Bias-Variance Tradeoff

Table of Contents

Bias

Wikipedia definition

Defined as:

\begin{equation*}
  \text{Bias}(\hat{\theta}) = \mathbb{E} \big[ \hat{\theta}} - \theta \big]
\end{equation*}
1

where the expectation is taken over $p(x | \theta)$, i.e. averaging over all possible observations.

Here we have assumed that the real model follows the same model as we want to use as an estimator, and then we're looking at how the exected value of our estimated parameter for this assumed model differs from the real parameter for the assumed model.

ESL definition

From The Elements of Statistical Learning, we have the following definition:

\begin{equation*}
\begin{split}
  Err(x_0) &= \mathbb{E}_{\tau} \Big[ \big(Y - \hat{f}(x) \big)^2 \Big] \\
         &= \Big( \mathbb{E} \big[ \hat{f}(x) \big] - f(x) \Big)^2 + \mathbb{E} \Big[ \big( f(x) - \mathbb{E}[\hat{f}(x)] \big)^2 \Big] + \sigma_e^2 \\
         &= \text{Bias}^2 + \text{Variance} + \text{Irreducible Error}
\end{split}
\end{equation*}
2

where $x$ is a single observation, therefore we interpret $\mathbb{E}[\hat{f}(x)]$ as creating the same model over and over, and then taking the expectation of the predictions of all these models, basically like we do in bagging (Bootstrap Aggregation).

Notice how this differs from the Wikipedia definition where we assume that the estimator follows the same model as the real model, but simply using (potentially) different parameters.

Variance

Bias-Variance tradeoff

From what I understand, this all makes sense when using models where we can analytically determine the bias and variance of our estimator, but how about more complex models which do not have a clear way of performing a bias-variance decomposition?

From what I can tell, people then use the following not-so-rigorous "definitions":

  • Bias relates to underfitting, which can be observed when the training-loss does not decrease further with more training, with the error still being quite large.
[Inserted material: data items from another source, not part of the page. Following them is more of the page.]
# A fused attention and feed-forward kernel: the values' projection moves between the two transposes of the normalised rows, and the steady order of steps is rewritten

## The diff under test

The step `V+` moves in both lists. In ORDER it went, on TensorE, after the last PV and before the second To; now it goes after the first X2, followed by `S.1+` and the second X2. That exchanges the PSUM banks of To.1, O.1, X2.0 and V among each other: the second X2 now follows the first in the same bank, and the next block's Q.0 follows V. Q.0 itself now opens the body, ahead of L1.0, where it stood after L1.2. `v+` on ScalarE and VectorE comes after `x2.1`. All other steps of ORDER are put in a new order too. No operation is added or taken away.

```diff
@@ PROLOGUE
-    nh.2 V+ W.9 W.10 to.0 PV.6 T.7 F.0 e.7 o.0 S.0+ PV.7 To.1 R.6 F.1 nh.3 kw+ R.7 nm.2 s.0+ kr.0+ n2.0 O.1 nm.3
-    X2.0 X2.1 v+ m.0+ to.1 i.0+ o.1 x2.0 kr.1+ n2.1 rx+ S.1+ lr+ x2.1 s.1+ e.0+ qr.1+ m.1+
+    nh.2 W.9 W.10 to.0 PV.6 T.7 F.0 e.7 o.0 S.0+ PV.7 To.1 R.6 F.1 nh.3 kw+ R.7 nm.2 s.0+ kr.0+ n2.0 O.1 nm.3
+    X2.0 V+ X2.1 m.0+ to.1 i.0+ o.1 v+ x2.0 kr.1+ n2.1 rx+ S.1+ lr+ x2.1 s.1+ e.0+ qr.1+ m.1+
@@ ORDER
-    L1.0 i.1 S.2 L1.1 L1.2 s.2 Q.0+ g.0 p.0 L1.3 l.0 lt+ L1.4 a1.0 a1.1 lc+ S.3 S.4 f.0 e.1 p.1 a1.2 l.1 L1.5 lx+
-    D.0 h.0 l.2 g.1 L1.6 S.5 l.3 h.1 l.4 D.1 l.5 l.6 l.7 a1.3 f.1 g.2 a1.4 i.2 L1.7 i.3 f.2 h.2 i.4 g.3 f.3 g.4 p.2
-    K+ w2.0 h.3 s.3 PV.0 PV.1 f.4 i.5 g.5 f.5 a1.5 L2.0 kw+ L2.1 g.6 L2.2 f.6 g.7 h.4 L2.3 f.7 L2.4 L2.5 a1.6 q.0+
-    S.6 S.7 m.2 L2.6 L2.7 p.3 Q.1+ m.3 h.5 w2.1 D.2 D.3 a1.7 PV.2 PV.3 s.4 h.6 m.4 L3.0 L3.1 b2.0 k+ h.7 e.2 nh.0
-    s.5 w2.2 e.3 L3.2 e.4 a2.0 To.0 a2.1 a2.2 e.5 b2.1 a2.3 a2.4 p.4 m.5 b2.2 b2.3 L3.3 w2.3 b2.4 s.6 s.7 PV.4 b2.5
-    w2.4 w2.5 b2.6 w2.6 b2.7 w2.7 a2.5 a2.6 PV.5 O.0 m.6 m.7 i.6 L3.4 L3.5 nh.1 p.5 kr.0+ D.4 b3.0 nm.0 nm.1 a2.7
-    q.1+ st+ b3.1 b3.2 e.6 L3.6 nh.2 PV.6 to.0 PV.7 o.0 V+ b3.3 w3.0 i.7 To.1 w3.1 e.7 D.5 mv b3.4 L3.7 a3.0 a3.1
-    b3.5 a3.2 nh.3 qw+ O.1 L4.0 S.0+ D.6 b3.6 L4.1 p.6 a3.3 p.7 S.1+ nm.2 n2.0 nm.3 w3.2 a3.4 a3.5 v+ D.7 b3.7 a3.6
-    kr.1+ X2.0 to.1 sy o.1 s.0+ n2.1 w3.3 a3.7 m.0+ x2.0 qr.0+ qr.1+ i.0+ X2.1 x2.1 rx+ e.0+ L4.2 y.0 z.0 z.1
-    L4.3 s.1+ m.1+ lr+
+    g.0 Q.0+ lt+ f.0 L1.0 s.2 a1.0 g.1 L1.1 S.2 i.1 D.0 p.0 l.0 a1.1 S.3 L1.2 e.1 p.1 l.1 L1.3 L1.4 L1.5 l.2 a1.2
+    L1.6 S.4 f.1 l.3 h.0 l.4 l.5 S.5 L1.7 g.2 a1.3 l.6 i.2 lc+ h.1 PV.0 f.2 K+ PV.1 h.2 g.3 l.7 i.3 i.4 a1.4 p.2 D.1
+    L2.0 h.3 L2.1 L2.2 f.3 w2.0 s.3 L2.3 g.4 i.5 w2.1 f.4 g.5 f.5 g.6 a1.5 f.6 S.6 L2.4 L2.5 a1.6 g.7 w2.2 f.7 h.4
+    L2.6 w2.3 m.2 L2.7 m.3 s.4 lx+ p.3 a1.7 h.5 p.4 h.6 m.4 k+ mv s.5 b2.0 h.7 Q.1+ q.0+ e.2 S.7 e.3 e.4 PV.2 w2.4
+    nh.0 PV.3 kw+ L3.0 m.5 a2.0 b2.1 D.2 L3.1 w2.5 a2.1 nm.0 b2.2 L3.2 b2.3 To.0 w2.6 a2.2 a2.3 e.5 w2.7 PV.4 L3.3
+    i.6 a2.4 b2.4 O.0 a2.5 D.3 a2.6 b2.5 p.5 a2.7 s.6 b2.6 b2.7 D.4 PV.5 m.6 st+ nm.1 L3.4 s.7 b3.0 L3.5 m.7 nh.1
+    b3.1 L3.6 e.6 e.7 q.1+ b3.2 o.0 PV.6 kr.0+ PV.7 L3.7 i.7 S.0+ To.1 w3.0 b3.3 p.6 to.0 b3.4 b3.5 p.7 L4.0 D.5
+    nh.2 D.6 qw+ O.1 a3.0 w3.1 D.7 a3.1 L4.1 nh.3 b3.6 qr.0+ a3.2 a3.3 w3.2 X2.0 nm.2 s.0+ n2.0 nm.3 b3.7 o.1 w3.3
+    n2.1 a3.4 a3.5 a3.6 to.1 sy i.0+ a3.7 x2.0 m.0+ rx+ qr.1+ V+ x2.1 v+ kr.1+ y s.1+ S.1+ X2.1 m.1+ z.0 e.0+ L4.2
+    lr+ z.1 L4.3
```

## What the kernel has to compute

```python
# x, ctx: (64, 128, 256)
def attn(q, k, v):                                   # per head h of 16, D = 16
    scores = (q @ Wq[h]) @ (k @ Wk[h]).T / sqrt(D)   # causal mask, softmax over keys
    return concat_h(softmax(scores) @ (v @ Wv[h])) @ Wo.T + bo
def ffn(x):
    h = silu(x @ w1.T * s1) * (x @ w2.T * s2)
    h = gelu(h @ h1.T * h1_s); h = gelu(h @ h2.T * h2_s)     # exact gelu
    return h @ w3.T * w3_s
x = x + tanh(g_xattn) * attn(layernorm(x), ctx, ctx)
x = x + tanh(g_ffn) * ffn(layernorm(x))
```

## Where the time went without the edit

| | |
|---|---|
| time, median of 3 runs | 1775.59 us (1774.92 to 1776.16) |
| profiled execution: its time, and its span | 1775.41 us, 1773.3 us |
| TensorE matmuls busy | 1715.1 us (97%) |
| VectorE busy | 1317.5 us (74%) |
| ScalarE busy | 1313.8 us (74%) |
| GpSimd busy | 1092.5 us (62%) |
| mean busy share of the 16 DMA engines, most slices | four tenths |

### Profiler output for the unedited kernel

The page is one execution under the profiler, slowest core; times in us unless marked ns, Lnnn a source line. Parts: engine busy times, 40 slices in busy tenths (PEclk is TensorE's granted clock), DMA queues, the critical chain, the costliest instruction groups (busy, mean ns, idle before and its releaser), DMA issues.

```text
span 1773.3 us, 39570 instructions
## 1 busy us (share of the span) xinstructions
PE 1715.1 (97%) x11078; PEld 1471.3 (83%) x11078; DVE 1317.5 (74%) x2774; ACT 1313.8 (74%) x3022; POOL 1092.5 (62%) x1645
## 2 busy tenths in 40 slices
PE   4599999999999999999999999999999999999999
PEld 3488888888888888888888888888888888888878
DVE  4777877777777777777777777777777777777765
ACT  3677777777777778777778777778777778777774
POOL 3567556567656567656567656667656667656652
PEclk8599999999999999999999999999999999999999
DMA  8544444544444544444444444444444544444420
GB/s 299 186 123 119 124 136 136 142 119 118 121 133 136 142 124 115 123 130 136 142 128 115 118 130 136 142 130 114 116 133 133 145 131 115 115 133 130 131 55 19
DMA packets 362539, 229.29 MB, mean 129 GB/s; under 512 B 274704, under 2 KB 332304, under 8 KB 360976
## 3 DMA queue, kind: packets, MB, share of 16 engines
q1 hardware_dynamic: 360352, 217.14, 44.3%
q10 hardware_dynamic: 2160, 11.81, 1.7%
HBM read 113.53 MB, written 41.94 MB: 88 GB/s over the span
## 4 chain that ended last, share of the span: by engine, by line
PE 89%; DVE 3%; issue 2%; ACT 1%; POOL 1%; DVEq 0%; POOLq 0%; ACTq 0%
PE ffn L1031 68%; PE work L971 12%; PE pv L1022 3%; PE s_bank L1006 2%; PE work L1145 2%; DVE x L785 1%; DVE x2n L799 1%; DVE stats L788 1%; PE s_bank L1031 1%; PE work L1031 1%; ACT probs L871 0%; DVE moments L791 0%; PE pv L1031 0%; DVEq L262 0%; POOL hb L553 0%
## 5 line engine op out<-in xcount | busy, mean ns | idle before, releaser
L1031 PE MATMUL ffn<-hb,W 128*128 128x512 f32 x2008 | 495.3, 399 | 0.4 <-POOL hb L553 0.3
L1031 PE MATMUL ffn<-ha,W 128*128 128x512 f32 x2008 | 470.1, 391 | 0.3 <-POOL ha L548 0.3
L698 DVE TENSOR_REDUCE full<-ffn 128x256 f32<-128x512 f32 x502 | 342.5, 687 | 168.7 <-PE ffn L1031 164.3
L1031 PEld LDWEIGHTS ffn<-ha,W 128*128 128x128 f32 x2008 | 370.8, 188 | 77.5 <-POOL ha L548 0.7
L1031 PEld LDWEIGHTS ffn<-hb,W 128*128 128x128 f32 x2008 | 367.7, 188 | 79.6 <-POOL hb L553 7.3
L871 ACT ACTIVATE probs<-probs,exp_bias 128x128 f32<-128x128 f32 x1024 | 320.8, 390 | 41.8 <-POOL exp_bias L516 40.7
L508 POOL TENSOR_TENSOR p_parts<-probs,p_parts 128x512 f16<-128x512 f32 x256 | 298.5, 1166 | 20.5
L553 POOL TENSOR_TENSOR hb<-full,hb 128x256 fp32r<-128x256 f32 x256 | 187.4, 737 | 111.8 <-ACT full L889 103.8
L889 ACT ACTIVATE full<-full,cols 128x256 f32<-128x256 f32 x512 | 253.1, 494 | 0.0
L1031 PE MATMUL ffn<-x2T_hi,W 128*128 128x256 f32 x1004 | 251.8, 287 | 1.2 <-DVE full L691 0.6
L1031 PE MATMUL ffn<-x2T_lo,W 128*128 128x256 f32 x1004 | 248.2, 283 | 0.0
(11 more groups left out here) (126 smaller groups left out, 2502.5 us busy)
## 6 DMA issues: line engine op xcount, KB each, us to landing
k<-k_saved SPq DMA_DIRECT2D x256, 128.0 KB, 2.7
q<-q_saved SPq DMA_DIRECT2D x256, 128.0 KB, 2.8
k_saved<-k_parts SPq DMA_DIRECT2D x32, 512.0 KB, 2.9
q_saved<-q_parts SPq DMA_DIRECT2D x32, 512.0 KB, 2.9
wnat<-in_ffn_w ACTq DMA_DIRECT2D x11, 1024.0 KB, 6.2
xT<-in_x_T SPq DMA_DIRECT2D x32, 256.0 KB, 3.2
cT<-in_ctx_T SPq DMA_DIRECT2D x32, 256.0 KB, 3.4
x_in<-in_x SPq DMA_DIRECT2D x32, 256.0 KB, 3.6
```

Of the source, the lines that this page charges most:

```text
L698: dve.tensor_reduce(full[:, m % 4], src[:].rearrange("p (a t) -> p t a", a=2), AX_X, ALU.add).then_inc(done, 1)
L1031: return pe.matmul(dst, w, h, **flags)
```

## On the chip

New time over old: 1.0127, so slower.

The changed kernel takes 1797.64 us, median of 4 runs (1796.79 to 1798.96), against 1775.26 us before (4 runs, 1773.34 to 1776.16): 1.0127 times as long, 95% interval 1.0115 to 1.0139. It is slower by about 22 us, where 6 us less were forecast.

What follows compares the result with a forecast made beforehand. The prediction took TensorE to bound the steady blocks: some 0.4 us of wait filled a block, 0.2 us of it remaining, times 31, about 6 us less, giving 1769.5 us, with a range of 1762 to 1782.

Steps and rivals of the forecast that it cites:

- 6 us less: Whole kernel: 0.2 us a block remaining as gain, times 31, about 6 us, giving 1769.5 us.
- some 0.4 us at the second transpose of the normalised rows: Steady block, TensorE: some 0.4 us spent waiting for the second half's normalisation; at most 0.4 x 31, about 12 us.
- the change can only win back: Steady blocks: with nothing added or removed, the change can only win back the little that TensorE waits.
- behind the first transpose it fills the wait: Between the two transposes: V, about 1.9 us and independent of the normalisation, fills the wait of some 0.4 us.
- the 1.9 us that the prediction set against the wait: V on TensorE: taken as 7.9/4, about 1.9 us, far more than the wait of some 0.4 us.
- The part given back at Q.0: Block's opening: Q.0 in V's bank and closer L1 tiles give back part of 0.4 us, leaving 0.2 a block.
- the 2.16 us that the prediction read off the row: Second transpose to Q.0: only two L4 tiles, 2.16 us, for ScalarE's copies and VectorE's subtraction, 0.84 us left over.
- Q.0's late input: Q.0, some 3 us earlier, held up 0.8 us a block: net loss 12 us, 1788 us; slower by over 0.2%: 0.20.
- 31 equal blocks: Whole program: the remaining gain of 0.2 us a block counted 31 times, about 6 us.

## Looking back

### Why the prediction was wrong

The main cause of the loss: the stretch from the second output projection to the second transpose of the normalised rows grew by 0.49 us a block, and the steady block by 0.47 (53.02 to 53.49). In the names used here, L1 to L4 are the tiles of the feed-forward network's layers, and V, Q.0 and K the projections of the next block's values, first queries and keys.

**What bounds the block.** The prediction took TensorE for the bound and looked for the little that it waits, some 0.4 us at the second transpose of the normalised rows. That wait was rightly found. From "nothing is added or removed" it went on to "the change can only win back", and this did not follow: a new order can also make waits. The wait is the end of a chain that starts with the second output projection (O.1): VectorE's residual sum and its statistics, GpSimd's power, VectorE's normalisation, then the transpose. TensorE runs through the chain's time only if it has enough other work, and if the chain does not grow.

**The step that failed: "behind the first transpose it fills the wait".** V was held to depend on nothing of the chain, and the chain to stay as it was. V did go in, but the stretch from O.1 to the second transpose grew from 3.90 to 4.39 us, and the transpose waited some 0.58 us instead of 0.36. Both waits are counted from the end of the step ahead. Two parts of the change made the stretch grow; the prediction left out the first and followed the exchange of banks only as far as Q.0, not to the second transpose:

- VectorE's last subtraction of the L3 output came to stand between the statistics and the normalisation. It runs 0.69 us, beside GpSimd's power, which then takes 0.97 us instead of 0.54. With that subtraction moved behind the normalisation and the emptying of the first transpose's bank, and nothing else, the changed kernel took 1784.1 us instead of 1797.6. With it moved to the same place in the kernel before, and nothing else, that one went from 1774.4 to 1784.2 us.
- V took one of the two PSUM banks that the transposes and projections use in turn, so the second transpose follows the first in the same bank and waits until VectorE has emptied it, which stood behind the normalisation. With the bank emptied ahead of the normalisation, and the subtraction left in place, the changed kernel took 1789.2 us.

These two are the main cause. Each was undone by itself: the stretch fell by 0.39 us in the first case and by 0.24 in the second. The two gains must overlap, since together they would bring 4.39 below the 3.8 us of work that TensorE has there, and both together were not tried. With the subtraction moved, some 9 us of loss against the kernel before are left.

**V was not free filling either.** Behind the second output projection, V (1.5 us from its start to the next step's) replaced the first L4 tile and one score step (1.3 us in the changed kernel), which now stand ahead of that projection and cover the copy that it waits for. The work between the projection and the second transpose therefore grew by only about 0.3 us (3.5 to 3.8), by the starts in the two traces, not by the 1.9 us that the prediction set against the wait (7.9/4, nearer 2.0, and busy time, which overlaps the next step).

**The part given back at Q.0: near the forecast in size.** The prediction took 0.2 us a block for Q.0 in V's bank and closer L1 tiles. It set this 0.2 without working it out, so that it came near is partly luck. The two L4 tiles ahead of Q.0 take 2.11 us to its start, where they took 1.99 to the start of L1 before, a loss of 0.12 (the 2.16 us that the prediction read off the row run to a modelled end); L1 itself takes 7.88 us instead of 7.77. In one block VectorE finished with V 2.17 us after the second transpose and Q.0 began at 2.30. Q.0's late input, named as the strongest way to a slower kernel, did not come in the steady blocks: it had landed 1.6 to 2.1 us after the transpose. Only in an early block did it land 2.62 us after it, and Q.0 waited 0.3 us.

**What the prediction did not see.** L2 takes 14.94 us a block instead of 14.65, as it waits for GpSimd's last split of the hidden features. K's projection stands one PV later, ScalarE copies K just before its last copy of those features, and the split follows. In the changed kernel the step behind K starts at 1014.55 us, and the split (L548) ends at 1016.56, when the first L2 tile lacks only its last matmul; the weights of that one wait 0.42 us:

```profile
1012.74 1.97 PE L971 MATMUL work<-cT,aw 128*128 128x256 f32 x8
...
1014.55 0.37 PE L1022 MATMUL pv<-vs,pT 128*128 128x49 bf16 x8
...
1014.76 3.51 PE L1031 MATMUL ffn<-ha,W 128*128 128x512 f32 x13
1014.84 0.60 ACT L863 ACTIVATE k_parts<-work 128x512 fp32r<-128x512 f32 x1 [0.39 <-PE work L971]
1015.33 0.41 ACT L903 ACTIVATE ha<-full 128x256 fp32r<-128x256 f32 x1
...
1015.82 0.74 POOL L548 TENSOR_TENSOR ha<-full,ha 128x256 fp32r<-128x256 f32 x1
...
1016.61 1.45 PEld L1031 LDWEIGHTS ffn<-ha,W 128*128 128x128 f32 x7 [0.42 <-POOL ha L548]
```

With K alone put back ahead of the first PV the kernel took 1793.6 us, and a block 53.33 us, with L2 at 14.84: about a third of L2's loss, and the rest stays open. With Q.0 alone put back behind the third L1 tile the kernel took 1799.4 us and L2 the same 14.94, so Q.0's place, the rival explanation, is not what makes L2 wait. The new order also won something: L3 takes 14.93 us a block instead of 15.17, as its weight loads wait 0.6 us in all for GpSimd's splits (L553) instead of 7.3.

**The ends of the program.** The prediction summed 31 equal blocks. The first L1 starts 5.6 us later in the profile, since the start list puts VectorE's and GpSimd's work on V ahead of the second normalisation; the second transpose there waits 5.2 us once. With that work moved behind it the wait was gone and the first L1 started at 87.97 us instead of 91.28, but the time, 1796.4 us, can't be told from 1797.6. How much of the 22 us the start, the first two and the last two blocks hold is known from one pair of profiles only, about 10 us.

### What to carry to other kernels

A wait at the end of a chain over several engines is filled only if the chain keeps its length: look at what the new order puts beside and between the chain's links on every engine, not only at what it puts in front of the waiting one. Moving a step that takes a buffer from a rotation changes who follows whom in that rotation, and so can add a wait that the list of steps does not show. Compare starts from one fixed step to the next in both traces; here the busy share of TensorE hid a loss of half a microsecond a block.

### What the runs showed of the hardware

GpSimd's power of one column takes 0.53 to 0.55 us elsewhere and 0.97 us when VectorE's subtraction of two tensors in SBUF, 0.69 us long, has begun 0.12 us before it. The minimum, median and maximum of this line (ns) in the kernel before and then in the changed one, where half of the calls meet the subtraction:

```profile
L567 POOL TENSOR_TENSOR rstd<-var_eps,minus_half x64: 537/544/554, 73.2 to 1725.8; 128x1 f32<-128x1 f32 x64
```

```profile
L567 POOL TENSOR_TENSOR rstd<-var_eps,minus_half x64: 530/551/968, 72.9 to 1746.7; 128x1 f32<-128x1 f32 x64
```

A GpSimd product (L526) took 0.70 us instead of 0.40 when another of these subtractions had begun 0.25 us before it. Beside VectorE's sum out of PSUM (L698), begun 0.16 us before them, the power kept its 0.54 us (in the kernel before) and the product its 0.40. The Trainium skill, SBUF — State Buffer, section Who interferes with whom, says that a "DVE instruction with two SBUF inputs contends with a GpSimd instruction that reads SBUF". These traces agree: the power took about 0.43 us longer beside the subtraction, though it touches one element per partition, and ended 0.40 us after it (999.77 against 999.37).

This might be due to one of the following:
    • Our model is not be "complex" enough to handle the target function → increase complexity
    • We're stuck in a local minima → might be worth changing optimizer (something with momentum, e.g. Adam)
  • Variance relates to overfitting, which can be observed when the difference between the loss on the train and test data is quite large, i.e. don't generalize well. This usually means we need to make use of some regularization methods.